EBM
A medicina baseou-se sempre na melhor evidência possível até aparecer a Medicina Baseada na Evidência (EBM).
A EBM foi apresentada aos médicos (1996) e leigos como um novo paradigma científico, como uma nova abordagem ao método de estabelecer diagnósticos, prognósticos e terapêutica. Na sua essência a EBM assenta em estudos clínicos randomizados (RCT’s) que comparam, de modo duplamente cego, o resultado de intervenções médicas num grupo-alvo com um grupo de controle.
Os promotores proclamaram a superioridade da EBM face à medicina baseada na fisiopatologia e na experiência clínica e alcançaram um sucesso notável de divulgação. Tão notável que o número de publicações médicas que reclamam a sua fidelidade à EBM explodiu nos últimos 20 anos.
Em artigos que tenho vindo a publicar desde 1998, tenho alertado para que a EBM não é um novo paradigma científico, nem profissional, e que a desvalorização dos conhecimentos fisiopatológicos e da experiência clínica é um erro crasso. Os RCT’s são úteis mas não constituem os alicerces da medicina.
Propus mesmo o seguinte princípio: “O resultado de RCT’s contrários aos conhecimentos fisiopatológicos não devem ser admitidos como evidência suficiente para elaborar normas clínicas”.
O doente que se apresenta numa consulta raramente se enquadra nos critérios dos RCT’s, que procuram estudar varáveis isoladas. O mais frequente é terem múltiplos problemas e necessitar de uma abordagem personalizada, que também deve ter em conta o resultado de estudos empíricos.
A natureza dos conhecimentos fisiopatológicos deriva de uma abordagem experimental e não empírica. O método experimental está subordinado à observação, interpretação e dedução, enquanto o método empírico recorre à indução. O primeiro é característico das ciência exatas e o segundo das ciências sociais.
A medicina não é uma ciência, é uma profissão. Contudo, tem as suas fundações nas ciências exatas e, definitivamente, não é uma ciência social. A EBM deve ser integrada com prudência.

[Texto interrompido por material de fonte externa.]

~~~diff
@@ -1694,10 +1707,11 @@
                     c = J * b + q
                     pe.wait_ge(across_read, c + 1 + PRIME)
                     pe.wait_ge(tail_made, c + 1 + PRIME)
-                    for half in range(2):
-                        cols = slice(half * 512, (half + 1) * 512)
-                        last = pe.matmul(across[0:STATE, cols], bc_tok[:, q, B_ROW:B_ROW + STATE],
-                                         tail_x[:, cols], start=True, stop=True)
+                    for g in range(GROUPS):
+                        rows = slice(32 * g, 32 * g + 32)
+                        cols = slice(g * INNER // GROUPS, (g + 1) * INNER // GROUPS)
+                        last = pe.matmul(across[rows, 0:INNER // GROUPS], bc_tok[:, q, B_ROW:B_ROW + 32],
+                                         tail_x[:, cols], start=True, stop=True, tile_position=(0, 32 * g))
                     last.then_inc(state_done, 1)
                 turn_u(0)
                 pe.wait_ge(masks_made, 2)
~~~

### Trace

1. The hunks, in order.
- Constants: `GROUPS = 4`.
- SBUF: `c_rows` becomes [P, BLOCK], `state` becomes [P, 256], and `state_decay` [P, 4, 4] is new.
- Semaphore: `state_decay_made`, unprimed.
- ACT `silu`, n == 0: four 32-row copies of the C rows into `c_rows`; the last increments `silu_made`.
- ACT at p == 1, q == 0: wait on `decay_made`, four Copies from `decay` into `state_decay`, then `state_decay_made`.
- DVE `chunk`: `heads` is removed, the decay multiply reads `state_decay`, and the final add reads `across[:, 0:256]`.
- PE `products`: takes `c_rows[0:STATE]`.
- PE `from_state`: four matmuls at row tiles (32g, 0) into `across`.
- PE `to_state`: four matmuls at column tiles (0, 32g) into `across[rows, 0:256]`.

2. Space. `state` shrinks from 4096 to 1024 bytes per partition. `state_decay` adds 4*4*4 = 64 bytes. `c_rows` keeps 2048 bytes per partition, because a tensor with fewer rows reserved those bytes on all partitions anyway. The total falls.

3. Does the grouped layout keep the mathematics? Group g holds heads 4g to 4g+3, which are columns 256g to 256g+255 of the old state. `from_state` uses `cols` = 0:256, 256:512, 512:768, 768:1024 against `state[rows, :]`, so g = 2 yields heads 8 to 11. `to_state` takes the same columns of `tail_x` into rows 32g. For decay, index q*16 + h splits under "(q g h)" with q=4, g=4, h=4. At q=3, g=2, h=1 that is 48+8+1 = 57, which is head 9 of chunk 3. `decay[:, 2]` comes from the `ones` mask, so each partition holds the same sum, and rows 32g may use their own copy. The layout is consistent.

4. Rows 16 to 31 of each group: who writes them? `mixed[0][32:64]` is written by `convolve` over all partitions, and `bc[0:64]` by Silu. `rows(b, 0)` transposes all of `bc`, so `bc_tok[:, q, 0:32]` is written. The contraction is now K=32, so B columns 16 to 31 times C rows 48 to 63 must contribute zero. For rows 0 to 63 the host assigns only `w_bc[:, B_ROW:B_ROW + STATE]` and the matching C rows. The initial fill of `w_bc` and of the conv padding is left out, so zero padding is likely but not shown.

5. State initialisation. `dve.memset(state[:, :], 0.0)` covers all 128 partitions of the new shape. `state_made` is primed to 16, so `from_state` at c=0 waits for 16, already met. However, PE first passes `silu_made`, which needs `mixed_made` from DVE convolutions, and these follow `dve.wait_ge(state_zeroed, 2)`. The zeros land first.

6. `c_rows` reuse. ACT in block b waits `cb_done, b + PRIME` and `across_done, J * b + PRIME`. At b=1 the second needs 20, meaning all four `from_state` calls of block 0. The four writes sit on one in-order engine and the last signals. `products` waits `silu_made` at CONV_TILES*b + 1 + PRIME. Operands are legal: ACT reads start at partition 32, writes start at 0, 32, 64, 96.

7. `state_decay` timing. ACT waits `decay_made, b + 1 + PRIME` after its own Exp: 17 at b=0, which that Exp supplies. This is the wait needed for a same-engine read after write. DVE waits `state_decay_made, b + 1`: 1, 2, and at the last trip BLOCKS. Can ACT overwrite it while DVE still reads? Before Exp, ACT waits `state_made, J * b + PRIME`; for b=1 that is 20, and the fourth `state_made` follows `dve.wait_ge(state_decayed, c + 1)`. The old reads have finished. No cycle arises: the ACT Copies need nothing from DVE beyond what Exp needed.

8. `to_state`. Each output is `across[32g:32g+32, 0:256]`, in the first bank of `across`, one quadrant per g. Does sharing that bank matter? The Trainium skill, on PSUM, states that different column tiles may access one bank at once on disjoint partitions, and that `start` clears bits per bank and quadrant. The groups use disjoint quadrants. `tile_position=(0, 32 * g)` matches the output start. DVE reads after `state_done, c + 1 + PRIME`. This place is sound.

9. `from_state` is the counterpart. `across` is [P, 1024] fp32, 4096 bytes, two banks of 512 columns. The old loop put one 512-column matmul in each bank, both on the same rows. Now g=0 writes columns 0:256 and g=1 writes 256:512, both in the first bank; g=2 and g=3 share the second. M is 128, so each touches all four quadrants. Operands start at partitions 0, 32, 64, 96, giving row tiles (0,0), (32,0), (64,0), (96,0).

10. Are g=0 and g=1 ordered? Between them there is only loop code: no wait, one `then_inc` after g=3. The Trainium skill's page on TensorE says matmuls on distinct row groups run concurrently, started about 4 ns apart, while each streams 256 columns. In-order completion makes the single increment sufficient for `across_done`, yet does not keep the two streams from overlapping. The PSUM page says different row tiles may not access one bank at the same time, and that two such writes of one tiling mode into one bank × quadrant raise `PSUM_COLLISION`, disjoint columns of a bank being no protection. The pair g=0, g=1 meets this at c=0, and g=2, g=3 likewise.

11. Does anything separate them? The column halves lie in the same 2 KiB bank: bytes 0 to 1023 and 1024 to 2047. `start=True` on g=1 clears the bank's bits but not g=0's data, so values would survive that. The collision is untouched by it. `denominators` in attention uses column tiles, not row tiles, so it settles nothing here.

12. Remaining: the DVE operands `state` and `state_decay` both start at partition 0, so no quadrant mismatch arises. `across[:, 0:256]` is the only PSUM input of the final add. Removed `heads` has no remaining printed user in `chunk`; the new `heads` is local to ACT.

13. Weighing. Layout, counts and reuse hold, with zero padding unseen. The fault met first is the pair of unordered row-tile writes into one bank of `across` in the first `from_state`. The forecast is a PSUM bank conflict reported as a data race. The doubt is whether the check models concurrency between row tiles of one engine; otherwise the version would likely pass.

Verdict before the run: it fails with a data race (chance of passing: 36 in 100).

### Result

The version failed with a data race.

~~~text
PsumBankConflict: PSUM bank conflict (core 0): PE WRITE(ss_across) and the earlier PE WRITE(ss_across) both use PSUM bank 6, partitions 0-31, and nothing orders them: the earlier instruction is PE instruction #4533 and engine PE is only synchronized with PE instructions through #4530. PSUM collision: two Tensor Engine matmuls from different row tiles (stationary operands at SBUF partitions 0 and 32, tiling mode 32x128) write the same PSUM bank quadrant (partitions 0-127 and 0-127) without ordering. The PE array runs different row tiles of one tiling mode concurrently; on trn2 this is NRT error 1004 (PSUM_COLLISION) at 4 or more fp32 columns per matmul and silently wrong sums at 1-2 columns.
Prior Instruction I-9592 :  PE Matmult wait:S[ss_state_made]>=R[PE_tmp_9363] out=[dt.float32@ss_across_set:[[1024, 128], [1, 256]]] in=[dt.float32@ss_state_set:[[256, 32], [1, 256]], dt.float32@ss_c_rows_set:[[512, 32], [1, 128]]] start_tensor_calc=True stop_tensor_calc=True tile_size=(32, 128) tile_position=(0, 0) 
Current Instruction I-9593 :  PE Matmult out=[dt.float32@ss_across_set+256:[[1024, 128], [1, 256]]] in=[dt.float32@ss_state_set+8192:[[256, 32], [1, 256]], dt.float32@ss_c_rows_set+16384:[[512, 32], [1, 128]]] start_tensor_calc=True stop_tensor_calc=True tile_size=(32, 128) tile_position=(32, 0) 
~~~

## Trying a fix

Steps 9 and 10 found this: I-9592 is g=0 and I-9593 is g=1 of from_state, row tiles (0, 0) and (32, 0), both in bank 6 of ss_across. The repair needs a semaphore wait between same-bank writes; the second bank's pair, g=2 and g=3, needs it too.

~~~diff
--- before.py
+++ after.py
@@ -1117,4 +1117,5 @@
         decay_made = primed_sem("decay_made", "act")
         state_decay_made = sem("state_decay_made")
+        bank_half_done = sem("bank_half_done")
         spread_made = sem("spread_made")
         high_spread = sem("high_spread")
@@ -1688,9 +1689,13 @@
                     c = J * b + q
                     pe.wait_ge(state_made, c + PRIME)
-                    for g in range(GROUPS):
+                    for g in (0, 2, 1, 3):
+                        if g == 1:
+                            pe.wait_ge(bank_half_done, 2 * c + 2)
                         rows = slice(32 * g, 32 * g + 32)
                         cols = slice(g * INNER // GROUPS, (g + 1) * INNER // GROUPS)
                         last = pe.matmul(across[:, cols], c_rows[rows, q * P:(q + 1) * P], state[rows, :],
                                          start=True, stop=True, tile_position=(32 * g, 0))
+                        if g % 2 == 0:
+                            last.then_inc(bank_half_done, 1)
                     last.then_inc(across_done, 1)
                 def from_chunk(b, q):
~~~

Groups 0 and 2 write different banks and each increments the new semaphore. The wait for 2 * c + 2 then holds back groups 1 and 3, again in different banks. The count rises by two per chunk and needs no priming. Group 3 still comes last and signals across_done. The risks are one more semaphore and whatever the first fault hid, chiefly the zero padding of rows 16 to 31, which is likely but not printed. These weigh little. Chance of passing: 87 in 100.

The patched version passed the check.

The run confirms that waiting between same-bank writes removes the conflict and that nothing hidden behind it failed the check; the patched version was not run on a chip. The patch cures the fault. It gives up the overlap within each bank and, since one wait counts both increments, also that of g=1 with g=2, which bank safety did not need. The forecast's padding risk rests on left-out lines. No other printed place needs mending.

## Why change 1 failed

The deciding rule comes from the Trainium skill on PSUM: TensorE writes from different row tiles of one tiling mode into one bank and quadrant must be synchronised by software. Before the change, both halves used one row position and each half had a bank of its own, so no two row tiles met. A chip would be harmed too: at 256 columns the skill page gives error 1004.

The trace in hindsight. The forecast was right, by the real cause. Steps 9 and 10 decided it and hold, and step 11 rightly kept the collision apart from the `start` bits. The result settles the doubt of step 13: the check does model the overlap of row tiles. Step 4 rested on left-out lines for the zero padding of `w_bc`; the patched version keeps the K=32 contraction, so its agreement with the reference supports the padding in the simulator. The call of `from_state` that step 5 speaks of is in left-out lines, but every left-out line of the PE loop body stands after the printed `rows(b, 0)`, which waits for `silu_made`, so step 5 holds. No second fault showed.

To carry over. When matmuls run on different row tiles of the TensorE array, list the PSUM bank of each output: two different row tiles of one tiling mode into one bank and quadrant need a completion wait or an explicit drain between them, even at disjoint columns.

A tragédia da Covid deve-se, em certa medida, ao abuso da EBM e à desvalorização da medicina tradicional.
Quando a epidemia se iniciou aceitou-se de que se tratava de um vírus novo, para o qual não tínhamos imunidade. Aceitou-se que desconhecíamos as vias de transmissão e a eficácia das medidas de prevenção. Aceitou-se ainda que não existiam medicamentos que poderiam ser eficazes “off-label” e que era urgente desenvolver uma vacina.
Tudo porque não existiam estudos empíricos para o SARS-CoV-2. A medicina tradicional, porém, conhecia bem os coronavírus, o seu modo de transmissão e as medidas de prevenção e tratamento. Contudo, foi ignorada.

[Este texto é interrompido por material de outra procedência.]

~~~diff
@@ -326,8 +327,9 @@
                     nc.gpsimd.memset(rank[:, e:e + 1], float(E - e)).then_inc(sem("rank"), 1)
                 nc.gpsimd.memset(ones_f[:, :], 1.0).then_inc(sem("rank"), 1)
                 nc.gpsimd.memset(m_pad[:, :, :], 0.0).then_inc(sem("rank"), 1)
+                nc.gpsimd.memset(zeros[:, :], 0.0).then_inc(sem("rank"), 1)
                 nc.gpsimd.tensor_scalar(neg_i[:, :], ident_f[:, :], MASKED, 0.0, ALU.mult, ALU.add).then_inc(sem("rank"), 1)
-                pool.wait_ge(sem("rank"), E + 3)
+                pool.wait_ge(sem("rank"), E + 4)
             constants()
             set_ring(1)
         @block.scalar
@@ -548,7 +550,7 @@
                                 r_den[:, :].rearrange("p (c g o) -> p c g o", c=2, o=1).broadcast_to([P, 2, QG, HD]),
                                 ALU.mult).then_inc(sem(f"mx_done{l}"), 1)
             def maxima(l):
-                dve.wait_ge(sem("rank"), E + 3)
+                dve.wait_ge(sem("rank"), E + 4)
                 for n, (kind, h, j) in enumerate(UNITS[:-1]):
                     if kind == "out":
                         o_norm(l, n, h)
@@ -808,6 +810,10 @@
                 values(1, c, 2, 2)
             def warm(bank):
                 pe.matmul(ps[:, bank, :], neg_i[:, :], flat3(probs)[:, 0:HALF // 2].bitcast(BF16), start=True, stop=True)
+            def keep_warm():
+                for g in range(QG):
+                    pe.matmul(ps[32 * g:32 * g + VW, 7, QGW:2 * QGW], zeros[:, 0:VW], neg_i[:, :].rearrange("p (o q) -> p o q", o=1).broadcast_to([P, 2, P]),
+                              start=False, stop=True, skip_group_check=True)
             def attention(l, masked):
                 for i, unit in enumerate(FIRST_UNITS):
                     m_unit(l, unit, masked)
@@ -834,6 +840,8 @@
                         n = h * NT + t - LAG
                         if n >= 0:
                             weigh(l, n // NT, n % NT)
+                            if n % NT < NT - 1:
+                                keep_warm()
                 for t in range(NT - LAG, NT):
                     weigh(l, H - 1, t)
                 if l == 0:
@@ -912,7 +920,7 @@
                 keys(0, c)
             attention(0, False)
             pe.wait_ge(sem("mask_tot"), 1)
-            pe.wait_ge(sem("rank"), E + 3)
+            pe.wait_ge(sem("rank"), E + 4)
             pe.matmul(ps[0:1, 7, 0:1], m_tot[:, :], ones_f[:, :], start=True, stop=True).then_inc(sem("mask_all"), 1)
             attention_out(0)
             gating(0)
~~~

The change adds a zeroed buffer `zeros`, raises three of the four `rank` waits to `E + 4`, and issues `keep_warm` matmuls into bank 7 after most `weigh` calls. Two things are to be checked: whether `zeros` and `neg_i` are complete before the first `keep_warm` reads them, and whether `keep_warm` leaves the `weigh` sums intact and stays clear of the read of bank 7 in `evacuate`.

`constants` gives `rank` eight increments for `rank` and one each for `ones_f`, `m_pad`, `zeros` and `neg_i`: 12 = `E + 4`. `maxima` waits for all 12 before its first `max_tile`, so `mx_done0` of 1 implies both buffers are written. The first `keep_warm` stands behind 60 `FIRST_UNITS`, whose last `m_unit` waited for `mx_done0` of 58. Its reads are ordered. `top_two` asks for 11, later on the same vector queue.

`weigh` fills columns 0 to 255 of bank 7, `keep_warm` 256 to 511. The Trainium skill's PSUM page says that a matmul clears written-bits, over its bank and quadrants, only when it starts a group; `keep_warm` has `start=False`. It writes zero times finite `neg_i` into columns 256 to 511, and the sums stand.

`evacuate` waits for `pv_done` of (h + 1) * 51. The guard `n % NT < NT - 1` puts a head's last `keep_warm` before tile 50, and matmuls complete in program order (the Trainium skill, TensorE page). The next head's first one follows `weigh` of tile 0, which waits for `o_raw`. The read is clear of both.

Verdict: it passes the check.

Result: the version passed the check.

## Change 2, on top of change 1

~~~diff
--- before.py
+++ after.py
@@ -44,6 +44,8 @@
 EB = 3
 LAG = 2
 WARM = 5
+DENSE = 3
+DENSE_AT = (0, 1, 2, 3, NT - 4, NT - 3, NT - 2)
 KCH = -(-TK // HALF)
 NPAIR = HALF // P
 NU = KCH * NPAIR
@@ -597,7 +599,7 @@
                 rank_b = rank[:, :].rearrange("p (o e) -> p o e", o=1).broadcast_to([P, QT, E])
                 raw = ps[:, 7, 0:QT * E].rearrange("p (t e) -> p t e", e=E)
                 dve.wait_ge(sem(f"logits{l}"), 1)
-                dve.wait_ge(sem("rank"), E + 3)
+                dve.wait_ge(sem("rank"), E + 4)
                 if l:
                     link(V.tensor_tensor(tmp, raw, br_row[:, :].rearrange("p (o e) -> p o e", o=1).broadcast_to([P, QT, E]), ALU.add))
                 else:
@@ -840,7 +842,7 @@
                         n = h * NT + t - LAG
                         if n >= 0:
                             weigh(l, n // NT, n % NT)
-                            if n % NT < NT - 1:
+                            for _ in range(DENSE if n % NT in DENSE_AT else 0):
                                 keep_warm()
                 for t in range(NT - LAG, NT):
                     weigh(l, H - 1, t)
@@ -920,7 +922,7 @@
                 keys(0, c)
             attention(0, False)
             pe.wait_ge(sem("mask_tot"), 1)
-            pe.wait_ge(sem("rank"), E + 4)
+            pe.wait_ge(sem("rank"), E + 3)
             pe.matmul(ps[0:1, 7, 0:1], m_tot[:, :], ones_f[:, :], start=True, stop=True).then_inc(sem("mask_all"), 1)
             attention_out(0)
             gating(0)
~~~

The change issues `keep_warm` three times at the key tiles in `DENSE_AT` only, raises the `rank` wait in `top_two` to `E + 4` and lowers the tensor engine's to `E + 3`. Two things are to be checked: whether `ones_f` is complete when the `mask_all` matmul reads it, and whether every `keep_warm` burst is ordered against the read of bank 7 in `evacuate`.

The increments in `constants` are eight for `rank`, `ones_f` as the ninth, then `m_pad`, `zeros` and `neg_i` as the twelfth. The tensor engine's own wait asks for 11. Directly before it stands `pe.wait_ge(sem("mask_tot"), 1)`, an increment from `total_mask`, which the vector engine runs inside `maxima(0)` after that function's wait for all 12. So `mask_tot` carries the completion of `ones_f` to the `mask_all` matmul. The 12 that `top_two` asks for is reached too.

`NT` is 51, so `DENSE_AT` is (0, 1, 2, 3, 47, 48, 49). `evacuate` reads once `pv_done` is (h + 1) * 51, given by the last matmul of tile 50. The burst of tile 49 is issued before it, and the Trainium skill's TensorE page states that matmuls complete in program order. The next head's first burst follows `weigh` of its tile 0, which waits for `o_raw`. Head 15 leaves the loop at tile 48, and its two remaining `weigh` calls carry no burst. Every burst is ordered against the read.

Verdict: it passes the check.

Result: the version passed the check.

Os médicos que se opuseram à “narrativa da tábua rasa à espera de estudos empíricos” foram ridicularizados. Na ausência de estudos empíricos a medicina tradicional tinha perdido valor.
A medicina tradicional valorizou sempre a EBM, como mais uma ferramenta. A EBM porém desvalorizou a medicina tradicional e, durante a Covid, demonstrou que ignorar 2000 anos de conhecimentos e de experiência médica, para além de hubris, é uma via acelerada para um fiasco monumental.